Still… I tuck those old dreams beneath my pillow. Some nights, I take them out, smooth the creases, and whisper, "Maybe. Maybe one day."

I light a lantern at dusk. The paper is torn. The frame bent. But when it glows — oh, how it glows — it feels like a heart refusing to go out. I sit by the fire and mend torn sleeves for children who are too small to mend their own. I hum again.

Sometimes I talk to the stars. Not in words. Just in longing. I think, "If someone up there is listening to me, send someone kind. Not for me. For the world." And occasionally I picture someone hearing. Not a god. Not a hero.

Just....someone like me. Someone tired but trying. One who thinks that even the smallest act of kindness remains sacred. Someone who would come knocking at my door not because they need saving but because they don't want to go anywhere else.

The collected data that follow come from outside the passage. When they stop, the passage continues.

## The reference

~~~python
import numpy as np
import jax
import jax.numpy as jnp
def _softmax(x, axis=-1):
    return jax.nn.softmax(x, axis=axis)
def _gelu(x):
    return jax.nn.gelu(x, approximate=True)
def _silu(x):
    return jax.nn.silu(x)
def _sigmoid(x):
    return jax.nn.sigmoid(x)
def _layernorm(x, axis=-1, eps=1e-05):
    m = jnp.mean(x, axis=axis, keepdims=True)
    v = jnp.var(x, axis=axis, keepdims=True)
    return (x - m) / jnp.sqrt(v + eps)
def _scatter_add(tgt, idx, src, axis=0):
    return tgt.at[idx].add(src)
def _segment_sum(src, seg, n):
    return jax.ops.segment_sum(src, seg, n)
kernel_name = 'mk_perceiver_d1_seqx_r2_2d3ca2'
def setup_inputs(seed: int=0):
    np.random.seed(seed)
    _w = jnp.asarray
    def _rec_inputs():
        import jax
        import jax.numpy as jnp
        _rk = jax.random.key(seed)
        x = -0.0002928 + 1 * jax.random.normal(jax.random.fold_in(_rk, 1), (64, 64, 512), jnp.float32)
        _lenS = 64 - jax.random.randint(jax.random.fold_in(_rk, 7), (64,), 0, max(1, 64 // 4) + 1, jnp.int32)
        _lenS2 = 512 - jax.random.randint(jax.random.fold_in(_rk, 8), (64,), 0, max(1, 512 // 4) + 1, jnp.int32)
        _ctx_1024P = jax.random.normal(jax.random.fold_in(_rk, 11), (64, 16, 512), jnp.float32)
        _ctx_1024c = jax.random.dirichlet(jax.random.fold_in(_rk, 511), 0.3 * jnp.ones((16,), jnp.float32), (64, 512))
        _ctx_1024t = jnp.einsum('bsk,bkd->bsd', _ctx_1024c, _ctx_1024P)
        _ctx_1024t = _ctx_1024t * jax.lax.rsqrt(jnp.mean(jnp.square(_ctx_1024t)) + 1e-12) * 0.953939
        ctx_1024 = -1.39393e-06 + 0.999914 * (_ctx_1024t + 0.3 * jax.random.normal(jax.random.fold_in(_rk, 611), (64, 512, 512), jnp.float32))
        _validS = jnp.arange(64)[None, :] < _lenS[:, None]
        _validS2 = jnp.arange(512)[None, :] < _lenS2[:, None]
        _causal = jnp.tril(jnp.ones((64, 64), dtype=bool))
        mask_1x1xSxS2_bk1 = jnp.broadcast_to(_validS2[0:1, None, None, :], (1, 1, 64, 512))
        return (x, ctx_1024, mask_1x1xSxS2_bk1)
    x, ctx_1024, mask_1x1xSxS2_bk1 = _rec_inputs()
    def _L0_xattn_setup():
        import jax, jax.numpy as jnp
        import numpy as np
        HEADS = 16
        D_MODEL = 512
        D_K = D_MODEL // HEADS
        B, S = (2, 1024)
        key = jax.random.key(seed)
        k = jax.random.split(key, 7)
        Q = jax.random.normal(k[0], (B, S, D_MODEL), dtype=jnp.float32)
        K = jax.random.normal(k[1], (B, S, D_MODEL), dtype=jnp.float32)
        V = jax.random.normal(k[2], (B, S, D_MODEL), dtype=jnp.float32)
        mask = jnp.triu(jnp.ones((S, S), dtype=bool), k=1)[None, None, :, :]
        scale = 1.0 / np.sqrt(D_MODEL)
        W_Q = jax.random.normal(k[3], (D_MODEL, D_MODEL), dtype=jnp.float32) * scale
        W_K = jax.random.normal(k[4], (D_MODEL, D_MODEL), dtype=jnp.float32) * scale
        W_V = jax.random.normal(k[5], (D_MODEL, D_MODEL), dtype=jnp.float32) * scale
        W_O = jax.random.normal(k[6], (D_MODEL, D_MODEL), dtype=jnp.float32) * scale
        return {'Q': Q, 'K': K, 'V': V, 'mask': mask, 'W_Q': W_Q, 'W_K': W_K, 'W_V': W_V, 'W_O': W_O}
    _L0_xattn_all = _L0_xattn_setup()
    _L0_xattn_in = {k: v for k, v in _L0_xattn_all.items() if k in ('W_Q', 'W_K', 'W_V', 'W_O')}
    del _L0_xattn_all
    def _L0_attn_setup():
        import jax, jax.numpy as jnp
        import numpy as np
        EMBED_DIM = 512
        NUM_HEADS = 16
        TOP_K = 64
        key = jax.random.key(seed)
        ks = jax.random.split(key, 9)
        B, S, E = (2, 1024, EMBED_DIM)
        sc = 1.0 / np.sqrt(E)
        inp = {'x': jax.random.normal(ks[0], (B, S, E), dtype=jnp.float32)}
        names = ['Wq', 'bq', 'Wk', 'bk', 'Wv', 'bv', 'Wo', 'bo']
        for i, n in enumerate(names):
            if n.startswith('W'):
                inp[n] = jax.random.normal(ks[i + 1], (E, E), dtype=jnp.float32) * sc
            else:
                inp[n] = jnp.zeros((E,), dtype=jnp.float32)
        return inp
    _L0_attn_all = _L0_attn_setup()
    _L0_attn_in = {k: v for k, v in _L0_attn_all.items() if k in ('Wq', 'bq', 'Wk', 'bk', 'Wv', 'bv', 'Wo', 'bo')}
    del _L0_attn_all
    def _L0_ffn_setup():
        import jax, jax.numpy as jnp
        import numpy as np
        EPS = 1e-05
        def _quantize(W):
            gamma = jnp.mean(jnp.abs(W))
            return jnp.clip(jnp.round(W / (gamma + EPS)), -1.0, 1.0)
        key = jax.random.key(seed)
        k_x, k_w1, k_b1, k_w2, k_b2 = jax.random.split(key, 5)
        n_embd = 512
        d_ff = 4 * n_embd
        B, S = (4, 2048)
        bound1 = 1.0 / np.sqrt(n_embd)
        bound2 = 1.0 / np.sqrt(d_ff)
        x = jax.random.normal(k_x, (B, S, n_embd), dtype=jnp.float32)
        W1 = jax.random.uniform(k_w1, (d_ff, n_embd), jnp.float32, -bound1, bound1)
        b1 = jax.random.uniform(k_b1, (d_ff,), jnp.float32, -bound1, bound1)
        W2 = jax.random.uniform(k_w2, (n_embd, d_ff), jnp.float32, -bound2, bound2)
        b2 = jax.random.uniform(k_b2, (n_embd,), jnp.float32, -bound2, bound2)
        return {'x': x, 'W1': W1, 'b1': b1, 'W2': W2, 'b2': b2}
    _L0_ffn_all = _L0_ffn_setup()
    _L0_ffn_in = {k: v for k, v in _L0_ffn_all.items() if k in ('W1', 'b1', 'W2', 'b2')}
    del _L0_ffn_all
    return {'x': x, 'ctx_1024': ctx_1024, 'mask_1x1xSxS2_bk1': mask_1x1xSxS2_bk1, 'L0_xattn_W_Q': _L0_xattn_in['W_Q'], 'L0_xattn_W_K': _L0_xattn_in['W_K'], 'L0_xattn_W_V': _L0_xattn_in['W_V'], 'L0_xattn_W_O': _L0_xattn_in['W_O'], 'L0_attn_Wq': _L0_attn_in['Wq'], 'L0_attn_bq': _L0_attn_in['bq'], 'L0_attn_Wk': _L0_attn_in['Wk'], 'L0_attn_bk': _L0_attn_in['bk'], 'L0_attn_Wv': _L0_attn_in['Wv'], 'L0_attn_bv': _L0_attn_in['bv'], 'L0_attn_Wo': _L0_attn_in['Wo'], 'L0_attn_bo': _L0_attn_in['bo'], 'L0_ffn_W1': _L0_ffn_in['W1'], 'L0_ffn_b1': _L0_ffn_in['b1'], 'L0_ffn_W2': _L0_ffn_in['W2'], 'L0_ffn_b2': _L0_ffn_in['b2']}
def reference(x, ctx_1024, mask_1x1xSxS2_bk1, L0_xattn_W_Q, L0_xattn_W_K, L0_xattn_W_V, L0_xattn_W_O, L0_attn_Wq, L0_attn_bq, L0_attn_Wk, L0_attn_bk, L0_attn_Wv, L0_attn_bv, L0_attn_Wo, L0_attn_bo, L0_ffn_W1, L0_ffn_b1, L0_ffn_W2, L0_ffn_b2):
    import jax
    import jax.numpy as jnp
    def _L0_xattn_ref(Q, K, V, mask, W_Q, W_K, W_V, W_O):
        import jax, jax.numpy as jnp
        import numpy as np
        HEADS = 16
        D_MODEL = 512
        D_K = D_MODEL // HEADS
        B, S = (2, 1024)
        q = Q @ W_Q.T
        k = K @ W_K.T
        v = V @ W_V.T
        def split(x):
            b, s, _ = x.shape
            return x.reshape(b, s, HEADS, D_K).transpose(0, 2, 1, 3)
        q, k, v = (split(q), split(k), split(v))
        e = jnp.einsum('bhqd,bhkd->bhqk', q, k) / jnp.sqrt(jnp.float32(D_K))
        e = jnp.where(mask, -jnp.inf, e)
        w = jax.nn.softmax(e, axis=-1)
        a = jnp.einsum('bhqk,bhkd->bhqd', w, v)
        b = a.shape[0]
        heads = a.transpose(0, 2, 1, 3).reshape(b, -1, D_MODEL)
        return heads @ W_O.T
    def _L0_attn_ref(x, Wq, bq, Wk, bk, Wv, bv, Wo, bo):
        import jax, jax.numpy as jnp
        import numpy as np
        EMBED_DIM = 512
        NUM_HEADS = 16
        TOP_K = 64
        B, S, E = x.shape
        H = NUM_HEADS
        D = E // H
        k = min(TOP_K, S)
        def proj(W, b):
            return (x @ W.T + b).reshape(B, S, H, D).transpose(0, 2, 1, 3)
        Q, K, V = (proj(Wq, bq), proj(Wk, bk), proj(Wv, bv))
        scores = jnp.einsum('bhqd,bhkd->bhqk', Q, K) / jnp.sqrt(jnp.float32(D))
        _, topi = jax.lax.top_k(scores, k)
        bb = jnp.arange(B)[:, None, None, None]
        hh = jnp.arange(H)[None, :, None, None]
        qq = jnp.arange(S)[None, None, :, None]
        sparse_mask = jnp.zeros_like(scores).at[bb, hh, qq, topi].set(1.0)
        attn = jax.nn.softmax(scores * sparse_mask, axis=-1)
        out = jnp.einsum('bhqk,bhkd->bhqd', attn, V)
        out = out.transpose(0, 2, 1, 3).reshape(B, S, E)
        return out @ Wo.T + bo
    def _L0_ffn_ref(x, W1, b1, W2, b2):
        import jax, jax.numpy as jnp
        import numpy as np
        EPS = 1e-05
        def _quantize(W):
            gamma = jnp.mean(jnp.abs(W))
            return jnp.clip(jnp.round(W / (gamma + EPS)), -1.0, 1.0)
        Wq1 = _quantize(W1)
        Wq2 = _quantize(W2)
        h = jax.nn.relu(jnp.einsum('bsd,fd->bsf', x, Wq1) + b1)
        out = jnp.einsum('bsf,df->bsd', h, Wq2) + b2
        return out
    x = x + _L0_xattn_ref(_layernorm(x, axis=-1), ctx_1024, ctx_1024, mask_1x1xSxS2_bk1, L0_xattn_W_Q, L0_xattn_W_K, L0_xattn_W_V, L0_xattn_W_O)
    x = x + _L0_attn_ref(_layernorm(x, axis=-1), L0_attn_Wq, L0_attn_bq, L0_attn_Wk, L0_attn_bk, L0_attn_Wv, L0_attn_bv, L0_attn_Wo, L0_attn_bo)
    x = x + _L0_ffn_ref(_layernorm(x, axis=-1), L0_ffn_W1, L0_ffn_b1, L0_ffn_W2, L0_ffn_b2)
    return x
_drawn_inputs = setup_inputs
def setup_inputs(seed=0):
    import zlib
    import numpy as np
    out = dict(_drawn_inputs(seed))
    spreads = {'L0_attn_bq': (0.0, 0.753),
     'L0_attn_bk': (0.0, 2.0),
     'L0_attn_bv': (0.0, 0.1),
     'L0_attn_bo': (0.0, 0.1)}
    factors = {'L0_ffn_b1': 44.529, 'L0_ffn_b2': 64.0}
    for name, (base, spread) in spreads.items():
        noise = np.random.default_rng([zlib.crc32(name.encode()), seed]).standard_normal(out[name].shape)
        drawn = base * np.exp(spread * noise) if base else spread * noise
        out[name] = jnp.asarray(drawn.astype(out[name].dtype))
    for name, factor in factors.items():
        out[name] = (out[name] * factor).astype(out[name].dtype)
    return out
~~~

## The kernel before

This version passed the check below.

At night, I write little prayers. Not to gods. Just....to something greater.

I light a candle and whisper, "Let Old Mei's lungs endure the cold."

"Make the child in the red house stop crying."

"Let the river flow high so that the crops may not perish."

I place the paper under my pillow and fold it. I know it won't be counted. But imagine if it did.

What if wishing were, by itself, an act of healing?

And the thing is… I am lonely. Not like aches all at once. More like an insistent thread that tugs at me in the dark. I miss laughter echoing off walls. I miss hands holding mine at meals. I miss someone knowing my dreams without asking. Sometimes I read them aloud, just so they don't vanish.

"One day, I'll go to the city again."

"I want to open a real clinic, with books and copper tubs and a garden that never dies."

"I want to show someone the stars and say, 'You see that one? That's ours now.'"

I've never really said this aloud, but I think I want love. Not the burning kind that devours cities. Not the tragic, fate-woven kind that poets bleed over.

Just....the type where someone sees you sweeping your floor at dawn, and instead of walking by, they say, "Let me help."

The kind where silence is not hollow. Where food are shared. Where pain is diminished, and laughter remains. I need someone who will remember the names I assigned to my plants.

Who cares when I'm too exhausted to smile? Who will stay? But even if nobody shows up —Even if I become old and lonely with my garden and my faulty kettle —I will still believe.

Because this world teaches you how to hurt.

But I refuse to forget how to hope.

Still. Even now. Even here. I think the world can be better than it is. That monsters are not born, but made. That cruelty is a wound, not the truth. That even a shattered heart can learn to beat anew if we hold it gently enough.

So I keep my hands open.

My fire warm.

My door unlocked.

I wait.

And on the day he arrived in —the kid with bloodstains on his shirt and desolation in his eyes. I did what I had always done. I opened my arms.

I whispered, "You're safe now."

And I believed it. Because if I didn't....If even I drove him out…Then who would be left to believe the world could be gentle?